Et qu’on me pardonne l’abus du moi, dans ce Journal d’un homme de soixante ans ! J’en suis moi-même rassasié. Mais, comme l’a rappelé mon ami Jean Guéhenno, en épinglant, à la première page de sa poignante Confession[3], la pensée du sage Hugo, vilipendé par les pense-petit de notre temps : Nul de nous n’a l’honneur d’avoir une vie qui soit à lui. Le « moi », dont je conte l’évolution n’est pas à moi ; il est celui de notre temps. Une génération y pourra, j’espère, reconnaître une partie de sa propre route, de ses élans, de ses tourments, de ses erreurs, de ses ténèbres — et sa lumière retrouvée.

R. R.


  1. Les notes de l’Introduction, formant un commentaire historique assez long, ont été reportées à la fin.

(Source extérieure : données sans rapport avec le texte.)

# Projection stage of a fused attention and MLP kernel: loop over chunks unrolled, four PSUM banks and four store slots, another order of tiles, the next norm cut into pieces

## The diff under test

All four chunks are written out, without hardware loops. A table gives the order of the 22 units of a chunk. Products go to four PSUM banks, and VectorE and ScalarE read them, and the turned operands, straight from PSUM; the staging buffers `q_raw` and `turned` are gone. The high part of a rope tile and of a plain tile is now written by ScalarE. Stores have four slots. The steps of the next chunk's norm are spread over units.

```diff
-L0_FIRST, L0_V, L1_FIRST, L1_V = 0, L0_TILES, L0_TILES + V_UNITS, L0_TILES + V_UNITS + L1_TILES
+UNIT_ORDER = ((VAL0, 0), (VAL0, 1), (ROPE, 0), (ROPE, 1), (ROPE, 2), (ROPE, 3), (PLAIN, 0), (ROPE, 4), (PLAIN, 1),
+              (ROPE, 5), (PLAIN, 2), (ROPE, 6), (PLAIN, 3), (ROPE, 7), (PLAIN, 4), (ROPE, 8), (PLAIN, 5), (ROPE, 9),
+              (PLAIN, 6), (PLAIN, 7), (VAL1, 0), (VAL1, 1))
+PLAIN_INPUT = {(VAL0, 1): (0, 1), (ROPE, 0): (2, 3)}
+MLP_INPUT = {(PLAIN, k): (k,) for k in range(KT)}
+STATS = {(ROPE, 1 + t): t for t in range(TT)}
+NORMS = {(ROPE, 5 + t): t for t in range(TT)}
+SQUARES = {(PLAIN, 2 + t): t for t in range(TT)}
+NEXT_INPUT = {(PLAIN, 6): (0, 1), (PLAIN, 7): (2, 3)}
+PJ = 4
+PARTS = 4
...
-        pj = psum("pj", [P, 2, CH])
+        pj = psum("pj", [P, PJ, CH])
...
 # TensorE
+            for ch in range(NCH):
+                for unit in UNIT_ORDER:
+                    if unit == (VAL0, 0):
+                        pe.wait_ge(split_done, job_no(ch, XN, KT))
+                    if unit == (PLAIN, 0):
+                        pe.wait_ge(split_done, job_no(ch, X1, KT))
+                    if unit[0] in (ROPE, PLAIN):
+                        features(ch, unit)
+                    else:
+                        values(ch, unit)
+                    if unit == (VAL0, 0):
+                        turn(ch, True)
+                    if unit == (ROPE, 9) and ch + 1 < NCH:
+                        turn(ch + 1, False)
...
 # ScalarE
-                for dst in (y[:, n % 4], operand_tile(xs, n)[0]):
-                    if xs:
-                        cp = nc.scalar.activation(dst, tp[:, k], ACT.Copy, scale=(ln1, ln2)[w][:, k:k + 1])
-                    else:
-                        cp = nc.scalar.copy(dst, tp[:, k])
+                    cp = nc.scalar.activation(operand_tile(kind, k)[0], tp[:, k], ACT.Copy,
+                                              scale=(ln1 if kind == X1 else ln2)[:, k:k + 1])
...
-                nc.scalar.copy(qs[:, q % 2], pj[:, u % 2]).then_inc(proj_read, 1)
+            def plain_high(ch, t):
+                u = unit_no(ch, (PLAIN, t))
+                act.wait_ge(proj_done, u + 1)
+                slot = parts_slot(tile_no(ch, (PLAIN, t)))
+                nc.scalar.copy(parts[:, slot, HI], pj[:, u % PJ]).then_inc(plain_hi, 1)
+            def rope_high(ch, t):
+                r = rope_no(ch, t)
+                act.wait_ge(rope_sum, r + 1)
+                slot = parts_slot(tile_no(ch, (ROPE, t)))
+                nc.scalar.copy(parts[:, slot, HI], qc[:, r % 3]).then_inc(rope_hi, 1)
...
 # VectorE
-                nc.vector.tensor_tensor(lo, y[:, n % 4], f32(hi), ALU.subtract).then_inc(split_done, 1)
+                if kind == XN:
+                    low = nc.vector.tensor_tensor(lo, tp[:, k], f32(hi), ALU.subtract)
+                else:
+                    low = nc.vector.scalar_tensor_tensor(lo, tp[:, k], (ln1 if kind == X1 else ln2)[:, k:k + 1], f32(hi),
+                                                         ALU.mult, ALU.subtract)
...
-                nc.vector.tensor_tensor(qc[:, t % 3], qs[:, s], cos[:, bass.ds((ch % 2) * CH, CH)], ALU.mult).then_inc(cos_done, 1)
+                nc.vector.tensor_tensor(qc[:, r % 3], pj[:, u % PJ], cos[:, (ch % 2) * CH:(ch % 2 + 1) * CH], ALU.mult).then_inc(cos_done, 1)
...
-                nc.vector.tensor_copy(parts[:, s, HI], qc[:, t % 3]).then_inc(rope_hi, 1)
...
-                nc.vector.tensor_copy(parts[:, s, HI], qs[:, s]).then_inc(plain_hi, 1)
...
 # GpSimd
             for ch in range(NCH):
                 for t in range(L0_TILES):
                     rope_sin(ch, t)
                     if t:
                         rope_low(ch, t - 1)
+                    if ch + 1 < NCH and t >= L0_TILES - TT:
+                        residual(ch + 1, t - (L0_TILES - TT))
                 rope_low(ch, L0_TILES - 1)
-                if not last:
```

  2. J’ai dû, pour des raisons matérielles, écarter de ce livre d’articles toute une suite de discussions sur le Pacifisme, sur le Désarmement, sur l’alliance nécessaire, dans le combat contre la guerre et contre le fascisme, des Non-violents, des Non-acceptants Gandhistes, des Objecteurs de conscience, avec les partis de la Révolution. Comme j’attribue à ces questions une grande importance, à l’heure actuelle, et qu’une de mes tâches propres a été de travailler au rapprochement entre ces deux formes de l’action Révolutionnaire, je publierai, en brochure séparée, aux Éditions sociales internationales, ce groupe d’articles. On trouvera leur liste, à la fin de ce volume, à la suite de la Table des Matières.
    R. R.
  3. Journal d’un homme de quarante ans.